The fight against outdated Indonesian medical cannabis laws is being led by a mother as she struggles to get much-needed cannabis for her sick son. And while a previous application to the country’s constitutional court in 2020 was rejected, the government has promised to review its current position. For now, cannabis remains a Class 1 narcotic, along with heroin, cocaine, and 65 other types.
Indonesian Medical Cannabis Reform Driven by a Mother’s Fight for Her Son
Indonesian medical cannabis reform has resurfaced after a mother named Santi openly requested medical cannabis legalization as she fights for her son Pika. He has Japanese encephalitis, a viral disease transmitted by mosquito bites.
Indonesian Constitutional Court Rejected Previous Application
Santi Warastuti and two other women had previously submitted a court petition to review Indonesia’s Narcotics Law to the country’s Constitutional Court in November 2020. However, the court did not grant it.
“This medical cannabis is urgent for me because Pika, my child, is still not free from his seizures,” Santi said on the sidelines of a protest last week. A picture with a “Help my son get medical cannabis” sign has gone viral on Indonesian social media.

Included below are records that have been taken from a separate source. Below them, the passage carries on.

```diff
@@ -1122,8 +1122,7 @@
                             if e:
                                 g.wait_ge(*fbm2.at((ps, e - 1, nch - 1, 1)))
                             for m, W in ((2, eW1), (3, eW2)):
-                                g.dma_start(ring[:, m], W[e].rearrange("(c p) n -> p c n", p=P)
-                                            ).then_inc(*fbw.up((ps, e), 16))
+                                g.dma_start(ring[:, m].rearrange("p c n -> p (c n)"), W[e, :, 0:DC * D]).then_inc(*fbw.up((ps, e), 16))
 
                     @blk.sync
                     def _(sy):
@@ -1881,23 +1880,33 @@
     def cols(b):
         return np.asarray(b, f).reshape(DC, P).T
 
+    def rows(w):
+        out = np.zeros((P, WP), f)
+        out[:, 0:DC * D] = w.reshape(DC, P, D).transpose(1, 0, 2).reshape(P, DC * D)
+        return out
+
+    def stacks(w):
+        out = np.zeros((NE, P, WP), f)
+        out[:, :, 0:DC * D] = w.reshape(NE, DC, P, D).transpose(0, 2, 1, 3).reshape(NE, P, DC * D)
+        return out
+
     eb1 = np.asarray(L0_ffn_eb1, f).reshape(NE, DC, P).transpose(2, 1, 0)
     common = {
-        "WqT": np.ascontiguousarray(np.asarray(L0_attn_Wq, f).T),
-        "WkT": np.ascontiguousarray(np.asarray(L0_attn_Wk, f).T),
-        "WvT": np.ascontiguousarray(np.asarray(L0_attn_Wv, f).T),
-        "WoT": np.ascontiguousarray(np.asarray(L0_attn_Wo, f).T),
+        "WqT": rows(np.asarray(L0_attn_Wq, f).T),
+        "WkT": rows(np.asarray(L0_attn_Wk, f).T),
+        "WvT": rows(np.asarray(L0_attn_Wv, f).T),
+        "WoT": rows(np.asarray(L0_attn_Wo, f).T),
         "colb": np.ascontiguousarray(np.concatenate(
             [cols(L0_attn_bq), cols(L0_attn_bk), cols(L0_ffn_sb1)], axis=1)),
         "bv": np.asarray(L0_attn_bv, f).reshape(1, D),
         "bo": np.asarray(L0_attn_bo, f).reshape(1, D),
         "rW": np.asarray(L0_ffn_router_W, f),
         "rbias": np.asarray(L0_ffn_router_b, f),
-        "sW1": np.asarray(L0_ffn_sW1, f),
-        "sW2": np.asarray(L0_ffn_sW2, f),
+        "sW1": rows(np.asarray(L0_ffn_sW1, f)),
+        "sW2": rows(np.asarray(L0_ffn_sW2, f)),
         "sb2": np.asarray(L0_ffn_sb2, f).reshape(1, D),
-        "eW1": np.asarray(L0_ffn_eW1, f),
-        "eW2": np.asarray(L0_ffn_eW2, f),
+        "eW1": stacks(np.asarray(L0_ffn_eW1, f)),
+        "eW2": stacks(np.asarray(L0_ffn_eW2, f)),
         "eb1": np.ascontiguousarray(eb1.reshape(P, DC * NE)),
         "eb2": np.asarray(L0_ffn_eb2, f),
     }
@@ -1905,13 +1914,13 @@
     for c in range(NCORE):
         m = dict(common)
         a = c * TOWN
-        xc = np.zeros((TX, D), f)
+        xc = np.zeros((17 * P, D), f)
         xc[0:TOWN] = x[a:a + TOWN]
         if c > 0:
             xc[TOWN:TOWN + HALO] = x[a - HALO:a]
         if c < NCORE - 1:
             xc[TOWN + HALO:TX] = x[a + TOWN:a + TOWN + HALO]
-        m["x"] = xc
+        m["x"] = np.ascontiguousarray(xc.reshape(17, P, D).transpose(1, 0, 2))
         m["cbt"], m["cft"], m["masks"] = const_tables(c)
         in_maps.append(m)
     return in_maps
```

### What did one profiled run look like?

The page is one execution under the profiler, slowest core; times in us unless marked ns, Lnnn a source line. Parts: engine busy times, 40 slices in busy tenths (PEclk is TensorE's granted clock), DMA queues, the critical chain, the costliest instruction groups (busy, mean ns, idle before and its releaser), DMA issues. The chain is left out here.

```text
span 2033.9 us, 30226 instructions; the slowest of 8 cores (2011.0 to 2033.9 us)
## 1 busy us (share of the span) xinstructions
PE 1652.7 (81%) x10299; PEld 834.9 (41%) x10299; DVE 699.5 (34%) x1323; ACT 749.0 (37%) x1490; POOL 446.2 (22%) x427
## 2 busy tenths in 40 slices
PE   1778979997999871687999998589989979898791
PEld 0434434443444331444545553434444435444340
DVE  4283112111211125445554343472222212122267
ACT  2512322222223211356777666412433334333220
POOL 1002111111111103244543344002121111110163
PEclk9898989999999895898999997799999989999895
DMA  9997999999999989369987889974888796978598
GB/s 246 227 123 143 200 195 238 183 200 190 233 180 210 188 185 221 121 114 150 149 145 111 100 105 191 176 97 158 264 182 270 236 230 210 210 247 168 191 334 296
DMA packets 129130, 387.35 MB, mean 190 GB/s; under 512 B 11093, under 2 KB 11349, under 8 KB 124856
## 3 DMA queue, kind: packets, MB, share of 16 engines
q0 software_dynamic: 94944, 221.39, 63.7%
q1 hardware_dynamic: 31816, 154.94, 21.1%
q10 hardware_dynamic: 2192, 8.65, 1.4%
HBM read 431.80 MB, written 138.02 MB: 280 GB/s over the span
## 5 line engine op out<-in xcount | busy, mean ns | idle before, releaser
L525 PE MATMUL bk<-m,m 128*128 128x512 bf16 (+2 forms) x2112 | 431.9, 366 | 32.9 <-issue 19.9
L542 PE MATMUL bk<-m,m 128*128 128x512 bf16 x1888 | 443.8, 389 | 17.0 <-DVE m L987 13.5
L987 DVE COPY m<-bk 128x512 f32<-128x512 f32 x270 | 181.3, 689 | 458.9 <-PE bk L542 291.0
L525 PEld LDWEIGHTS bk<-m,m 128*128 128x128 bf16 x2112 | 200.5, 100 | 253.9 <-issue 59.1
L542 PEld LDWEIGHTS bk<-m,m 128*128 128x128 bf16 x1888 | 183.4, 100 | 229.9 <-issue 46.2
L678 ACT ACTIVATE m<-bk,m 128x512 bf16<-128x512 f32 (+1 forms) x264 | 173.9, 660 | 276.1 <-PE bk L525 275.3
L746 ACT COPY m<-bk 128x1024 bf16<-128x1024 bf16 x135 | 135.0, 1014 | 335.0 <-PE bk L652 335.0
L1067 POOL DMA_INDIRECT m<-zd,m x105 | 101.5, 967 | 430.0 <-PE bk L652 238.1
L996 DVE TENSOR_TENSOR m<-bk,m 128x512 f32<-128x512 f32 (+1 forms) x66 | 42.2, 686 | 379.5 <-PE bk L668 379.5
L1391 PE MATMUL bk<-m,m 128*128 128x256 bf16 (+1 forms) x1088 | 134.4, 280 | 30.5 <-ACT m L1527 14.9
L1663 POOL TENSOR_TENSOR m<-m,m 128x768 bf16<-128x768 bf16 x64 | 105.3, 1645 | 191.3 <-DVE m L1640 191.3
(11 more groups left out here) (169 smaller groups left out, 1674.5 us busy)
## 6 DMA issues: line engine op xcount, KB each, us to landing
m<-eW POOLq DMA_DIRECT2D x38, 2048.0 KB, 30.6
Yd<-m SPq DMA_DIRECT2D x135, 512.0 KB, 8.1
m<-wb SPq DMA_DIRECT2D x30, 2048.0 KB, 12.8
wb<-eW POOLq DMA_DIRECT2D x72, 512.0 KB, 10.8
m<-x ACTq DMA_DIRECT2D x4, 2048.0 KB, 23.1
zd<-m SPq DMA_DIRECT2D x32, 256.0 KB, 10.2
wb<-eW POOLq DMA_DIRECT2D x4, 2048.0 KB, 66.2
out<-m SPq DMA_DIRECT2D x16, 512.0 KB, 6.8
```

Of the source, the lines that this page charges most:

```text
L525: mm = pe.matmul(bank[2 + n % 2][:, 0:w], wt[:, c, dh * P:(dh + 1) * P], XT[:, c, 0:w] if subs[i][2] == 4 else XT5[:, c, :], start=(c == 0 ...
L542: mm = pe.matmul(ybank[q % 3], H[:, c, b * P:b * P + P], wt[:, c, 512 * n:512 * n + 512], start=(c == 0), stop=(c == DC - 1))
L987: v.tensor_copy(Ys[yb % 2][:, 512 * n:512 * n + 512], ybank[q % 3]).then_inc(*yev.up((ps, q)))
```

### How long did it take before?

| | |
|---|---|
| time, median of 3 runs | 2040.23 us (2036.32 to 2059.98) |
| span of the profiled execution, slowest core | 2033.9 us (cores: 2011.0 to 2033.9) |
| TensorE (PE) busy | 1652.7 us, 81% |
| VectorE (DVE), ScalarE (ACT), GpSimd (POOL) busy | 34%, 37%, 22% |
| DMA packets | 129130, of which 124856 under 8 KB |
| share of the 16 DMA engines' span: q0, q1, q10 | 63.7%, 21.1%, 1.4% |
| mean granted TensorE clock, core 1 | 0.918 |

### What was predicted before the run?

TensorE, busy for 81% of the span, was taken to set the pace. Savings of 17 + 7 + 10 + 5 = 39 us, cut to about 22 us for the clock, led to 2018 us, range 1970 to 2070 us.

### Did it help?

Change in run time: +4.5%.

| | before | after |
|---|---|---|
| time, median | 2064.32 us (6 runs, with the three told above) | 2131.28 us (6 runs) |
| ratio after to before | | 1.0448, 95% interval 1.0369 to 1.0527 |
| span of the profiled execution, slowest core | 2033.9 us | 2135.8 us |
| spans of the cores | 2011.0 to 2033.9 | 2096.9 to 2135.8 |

Indonesian CannabiLaw Extremely Strict
Pika would need CBD oil, which is still illegal in Indonesia. Cannabis for medical use conflicts with Law No. 35/2009 on narcotics.
Article 8, paragraph 1 of this law clearly explains that the use of class I narcotics in Indonesia, including cannabis, is prohibited, even in health care.
Research on Class I drugs can also only be carried out after obtaining the Minister’s approval on the recommendation of the head of the Indonesian Food and Drugs Control Agency. In these regulations, cannabis is included as a class I narcotic along with heroin, cocaine, opium, cocaine leaf, cathinone, ecstasy, and 65 other types.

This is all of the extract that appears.